Estos paseos al anochecer por la orilla se habían convertido en una agradable costumbre. Con la llegada de la brisa marina que siempre refrescaba el ambiente al ponerse el sol, resultaba muy tonificante estirar los músculos y pasear a grandes zancadas por la playa, y contemplar a Grimya corriendo con toda la velocidad y elegante energía de los de su raza sobre la dura arena de la orilla. Ante ellas se extendía espectacular toda la inmensidad del golfo de Agantine, bordeado por una bahía que se curvaba hacia el norte y el sur hasta donde alcanzaba la vista. En este lugar, el mayor continente de la tierra se encontraba con su mayor océano; y la serenidad y la impresionante belleza de la escena poseían un poder purificador que hacía que Índigo se sintiera en paz, aunque fuera sólo por un corto espacio de tiempo.
Existía, también, otro tiempo de paz en las amistosas reuniones nocturnas alrededor de las hogueras del campamento. Vasi no había tardado mucho en descubrir que Índigo no sólo hablaba su idioma sino que también dominaba la elegante lengua de Khimiz, tal y como se hablaba en las grandes ciudades del sur. Como había muchos mercaderes khimizi viajando con la caravana, los conocimientos de la muchacha estaban muy solicitados, y cuando Vasi descubrió también que uno de los bultos que ésta llevaba contenía un arpa, no perdió el tiempo en convencerla.
Cada noche, después de que se hubiera terminado de comer y beber y se hubieran pisoteado las hogueras para extinguirlas, ayudó a los viajeros a conciliar el sueño con sus canciones y su música.
El agradable chisporroteo de las hogueras y el ruido de los utensilios de cocina les dio la bienvenida cuando regresaron al campamento. Durante los últimos minutos el sol se había hundido en la ininterrumpida línea del mar hasta quedar convertido en un diminuto pedazo de un violento rojo anaranjado, y la oscuridad penetraba rápidamente desde el este para teñir el cielo sobre sus cabezas de un apagado tono violeta. Fuera del alcance de la luz de las llamas la gente no era más que un conjunto de meras siluetas indefinidas; alguien saludó a Índigo y ésta devolvió el saludo con una sonrisa y un gesto de la mano antes de encontrar un lugar cerca de uno de los fuegos comunales mayores. A poca distancia, el elevado cono de la tienda de seda de Vasi se destacaba con claridad en el horizonte; una hoguera más pequeña ardía en sus proximidades y escuchó la característica risa del propietario de la caravana entre el pequeño grupo reunido a su alrededor.
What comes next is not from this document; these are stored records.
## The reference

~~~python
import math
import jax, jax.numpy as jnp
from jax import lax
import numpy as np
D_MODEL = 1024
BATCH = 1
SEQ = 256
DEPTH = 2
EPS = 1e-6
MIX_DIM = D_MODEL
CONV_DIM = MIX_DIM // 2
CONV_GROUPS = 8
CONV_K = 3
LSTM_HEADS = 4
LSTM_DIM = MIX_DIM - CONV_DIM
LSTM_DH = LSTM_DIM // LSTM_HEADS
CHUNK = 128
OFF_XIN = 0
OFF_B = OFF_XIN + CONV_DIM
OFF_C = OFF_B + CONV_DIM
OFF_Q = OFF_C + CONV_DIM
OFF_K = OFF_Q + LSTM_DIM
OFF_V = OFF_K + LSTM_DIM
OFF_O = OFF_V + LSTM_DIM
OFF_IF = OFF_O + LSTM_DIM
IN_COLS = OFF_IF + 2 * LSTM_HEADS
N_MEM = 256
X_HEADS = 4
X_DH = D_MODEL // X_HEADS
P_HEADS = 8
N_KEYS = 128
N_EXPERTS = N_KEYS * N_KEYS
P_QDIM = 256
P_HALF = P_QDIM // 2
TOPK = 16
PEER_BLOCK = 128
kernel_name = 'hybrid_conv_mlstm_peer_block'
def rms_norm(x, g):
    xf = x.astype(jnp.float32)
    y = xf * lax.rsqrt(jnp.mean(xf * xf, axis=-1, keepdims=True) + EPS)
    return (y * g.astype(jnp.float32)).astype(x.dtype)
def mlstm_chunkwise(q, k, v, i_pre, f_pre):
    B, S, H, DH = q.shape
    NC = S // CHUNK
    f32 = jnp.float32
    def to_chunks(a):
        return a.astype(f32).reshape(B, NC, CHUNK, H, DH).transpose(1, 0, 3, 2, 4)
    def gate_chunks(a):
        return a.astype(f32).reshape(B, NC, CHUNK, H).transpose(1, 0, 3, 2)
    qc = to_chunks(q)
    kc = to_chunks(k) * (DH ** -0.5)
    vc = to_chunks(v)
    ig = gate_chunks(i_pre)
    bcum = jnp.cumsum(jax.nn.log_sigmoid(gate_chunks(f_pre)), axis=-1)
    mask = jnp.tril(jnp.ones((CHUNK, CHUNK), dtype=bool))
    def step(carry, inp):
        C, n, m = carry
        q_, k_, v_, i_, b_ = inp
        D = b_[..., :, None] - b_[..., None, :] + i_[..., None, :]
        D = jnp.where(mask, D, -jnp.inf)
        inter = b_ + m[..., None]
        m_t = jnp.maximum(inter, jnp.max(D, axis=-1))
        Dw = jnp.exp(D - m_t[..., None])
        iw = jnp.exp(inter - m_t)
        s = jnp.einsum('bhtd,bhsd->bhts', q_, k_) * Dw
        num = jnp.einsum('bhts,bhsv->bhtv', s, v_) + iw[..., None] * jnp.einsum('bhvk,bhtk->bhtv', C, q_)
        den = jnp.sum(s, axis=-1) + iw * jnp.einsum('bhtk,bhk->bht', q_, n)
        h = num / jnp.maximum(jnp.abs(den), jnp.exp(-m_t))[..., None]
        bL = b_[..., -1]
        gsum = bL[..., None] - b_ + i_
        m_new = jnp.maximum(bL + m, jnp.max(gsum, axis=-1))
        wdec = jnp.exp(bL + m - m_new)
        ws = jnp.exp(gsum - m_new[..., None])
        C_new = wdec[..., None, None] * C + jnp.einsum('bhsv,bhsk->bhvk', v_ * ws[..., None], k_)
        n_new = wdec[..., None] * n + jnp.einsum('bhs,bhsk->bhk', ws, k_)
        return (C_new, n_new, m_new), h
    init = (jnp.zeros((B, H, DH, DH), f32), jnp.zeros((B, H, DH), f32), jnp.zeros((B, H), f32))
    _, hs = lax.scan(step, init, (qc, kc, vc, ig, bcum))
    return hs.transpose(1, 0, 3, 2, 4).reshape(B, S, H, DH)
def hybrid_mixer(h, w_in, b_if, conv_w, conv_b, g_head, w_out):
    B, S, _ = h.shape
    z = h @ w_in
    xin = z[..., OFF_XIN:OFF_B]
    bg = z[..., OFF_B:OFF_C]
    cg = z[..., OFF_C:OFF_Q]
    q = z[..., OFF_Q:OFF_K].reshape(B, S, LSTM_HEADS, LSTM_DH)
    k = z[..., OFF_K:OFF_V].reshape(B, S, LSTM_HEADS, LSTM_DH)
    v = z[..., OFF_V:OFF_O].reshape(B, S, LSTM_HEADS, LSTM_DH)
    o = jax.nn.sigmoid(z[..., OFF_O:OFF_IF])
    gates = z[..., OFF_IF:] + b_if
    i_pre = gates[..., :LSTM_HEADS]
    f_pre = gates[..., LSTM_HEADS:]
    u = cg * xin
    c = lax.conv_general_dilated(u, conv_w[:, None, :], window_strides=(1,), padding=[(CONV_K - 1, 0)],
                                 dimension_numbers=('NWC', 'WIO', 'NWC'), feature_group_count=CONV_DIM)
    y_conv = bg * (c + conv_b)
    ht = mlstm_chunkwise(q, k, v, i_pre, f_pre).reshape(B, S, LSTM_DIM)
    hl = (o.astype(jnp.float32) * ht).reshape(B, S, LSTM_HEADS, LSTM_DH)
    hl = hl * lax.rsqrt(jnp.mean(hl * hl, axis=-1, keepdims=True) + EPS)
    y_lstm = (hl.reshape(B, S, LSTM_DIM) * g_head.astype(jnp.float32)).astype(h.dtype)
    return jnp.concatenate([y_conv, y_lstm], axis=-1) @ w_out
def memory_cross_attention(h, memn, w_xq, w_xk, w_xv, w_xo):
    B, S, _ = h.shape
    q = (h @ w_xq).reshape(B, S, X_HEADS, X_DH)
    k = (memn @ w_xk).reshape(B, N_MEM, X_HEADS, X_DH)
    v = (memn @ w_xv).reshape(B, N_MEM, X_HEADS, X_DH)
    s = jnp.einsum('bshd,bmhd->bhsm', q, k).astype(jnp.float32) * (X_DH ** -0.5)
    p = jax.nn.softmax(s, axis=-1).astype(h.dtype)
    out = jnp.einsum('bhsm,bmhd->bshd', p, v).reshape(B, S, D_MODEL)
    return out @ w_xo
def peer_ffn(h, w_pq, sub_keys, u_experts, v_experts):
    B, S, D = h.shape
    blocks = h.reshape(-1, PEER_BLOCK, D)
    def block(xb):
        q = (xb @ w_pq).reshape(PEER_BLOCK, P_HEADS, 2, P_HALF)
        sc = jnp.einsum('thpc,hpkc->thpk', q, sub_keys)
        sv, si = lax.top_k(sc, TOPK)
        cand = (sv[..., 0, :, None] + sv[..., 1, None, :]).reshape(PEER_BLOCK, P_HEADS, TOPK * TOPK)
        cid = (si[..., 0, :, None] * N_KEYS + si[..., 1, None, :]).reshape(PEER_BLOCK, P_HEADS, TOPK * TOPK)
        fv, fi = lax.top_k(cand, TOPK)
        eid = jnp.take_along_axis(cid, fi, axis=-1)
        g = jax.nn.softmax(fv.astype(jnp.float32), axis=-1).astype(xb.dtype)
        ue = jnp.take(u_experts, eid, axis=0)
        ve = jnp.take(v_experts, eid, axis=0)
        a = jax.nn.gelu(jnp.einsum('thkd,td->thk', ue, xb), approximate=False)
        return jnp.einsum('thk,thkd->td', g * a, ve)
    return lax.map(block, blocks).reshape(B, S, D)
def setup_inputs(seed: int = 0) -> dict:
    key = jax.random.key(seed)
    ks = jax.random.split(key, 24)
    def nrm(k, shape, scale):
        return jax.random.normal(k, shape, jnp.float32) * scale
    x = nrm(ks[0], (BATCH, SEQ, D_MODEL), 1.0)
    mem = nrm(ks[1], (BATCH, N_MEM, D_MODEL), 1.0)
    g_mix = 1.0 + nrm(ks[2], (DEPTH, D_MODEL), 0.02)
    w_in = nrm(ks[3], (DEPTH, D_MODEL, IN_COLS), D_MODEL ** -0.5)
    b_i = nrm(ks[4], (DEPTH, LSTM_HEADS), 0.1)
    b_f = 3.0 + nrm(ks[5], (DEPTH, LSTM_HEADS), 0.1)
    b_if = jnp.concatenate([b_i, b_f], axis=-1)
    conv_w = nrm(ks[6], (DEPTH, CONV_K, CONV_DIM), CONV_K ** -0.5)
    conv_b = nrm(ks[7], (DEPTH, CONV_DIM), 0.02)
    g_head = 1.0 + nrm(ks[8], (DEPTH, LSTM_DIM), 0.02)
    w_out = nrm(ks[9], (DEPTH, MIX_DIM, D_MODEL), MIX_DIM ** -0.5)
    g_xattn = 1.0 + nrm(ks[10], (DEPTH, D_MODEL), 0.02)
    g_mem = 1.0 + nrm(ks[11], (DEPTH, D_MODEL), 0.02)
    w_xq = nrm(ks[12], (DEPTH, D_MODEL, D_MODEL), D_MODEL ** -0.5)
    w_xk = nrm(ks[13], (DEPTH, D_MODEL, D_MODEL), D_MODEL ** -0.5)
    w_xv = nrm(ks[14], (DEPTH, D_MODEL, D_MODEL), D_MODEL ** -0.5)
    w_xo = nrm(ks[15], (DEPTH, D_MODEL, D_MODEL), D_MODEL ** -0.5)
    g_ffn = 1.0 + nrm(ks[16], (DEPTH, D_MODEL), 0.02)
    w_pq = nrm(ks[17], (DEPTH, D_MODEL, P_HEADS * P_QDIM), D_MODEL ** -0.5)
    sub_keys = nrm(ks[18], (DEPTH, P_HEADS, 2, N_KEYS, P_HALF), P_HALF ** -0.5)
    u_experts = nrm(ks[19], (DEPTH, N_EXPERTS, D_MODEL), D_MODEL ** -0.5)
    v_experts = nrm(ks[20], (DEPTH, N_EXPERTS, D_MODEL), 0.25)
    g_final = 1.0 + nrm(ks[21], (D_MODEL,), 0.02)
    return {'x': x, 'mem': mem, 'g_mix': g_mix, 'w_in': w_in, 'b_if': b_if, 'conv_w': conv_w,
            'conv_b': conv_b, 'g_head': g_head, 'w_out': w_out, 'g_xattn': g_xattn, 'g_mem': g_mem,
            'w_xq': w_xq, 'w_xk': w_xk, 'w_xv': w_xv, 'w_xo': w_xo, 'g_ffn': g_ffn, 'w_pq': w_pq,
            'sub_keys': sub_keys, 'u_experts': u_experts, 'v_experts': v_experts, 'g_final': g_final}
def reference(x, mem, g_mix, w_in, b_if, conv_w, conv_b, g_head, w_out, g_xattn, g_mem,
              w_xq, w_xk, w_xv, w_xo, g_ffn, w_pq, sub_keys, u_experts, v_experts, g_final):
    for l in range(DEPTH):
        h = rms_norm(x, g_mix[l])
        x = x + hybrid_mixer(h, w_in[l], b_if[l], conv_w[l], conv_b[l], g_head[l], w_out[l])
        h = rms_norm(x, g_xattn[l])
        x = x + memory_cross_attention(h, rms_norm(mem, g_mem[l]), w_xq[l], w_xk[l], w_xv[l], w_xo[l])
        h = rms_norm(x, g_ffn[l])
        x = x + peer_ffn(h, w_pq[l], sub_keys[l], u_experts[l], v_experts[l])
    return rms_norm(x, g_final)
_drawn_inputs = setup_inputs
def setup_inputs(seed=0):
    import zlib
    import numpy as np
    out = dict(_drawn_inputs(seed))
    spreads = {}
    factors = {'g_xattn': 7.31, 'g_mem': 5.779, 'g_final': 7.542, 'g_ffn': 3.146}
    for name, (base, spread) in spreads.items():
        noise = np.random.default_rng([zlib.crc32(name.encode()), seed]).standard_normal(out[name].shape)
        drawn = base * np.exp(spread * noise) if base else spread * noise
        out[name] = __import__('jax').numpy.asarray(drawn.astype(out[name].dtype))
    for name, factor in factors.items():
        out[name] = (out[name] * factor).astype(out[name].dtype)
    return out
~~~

Se sirvió la cena, y durante un rato todo el campamento quedó en silencio mientras todos saciaban su apetito, Índigo estaba terminando el contenido de su plato de dátiles azucarados, con Grimya ahíta y medio dormida a su lado, cuando unos sonidos procedentes de los límites del campamento llamaron su atención. El golpeteo de cascos de caballos, el tintineo de los arneses; levantó los ojos y vio que un grupo de hombres montados en chímelos había surgido de la oscuridad y desmontaba cerca de la alta tienda de seda. Grimya se puso tensa mientras olfateó el aire; pero entonces les llegó la voz de Vasi a través de la corta distancia que mediaba entre ellos, y ambas se tranquilizaron al escuchar el insulso y vagamente congraciador tono de bienvenida de su voz. La loba regresó a su somnolencia, pero Índigo continuó observando durante algunos minutos cómo las siluetas de los recién llegados se reunían alrededor del fuego de Vasi y se sentaban, inmersos, al parecer, en animada conversación. Supuso que lo más probable era que fuesen falorim. Los orgullosos, autosuficientes y serenos nómadas de una u otra manera conseguían sobrevivir en el hostil desierto situado tierra adentro del que habían tomado el nombre. Consideraban a los habitantes de la costa como seres débiles y degenerados, pero esto no impedía que comerciaran con cualquiera si podían ganar algo con ello, y aunque no hablaban el mismo idioma que Vasi, el lenguaje de los signos del trueque era universal. Sin duda se lo pasarían regateando, y beberían hasta bien entrada la noche, e Índigo bostezó, perdiendo ¡interés. Las transacciones no eran cosa suya, y mañana se pondrían en marcha muy temprano; lo mejor era seguir el ejemplo de Grimya y dormir un poco.
Terminó su comida, enjuagó plato y cuchillo en uno de los cubos de agua dispuestos para este propósito, y se volvió hacia la pequeña tienda que compartía con la loba. Pero antes de que pudiera apartar el faldón y deslizarse a su interior, se vio alertada por una voz que pronunciaba su nombre, y al alzar la cabeza descubrió a alguien, irreconocible en la oscuridad, que se dirigía con prisa hacia ella. Suspiró y se puso en pie para ir a su encuentro.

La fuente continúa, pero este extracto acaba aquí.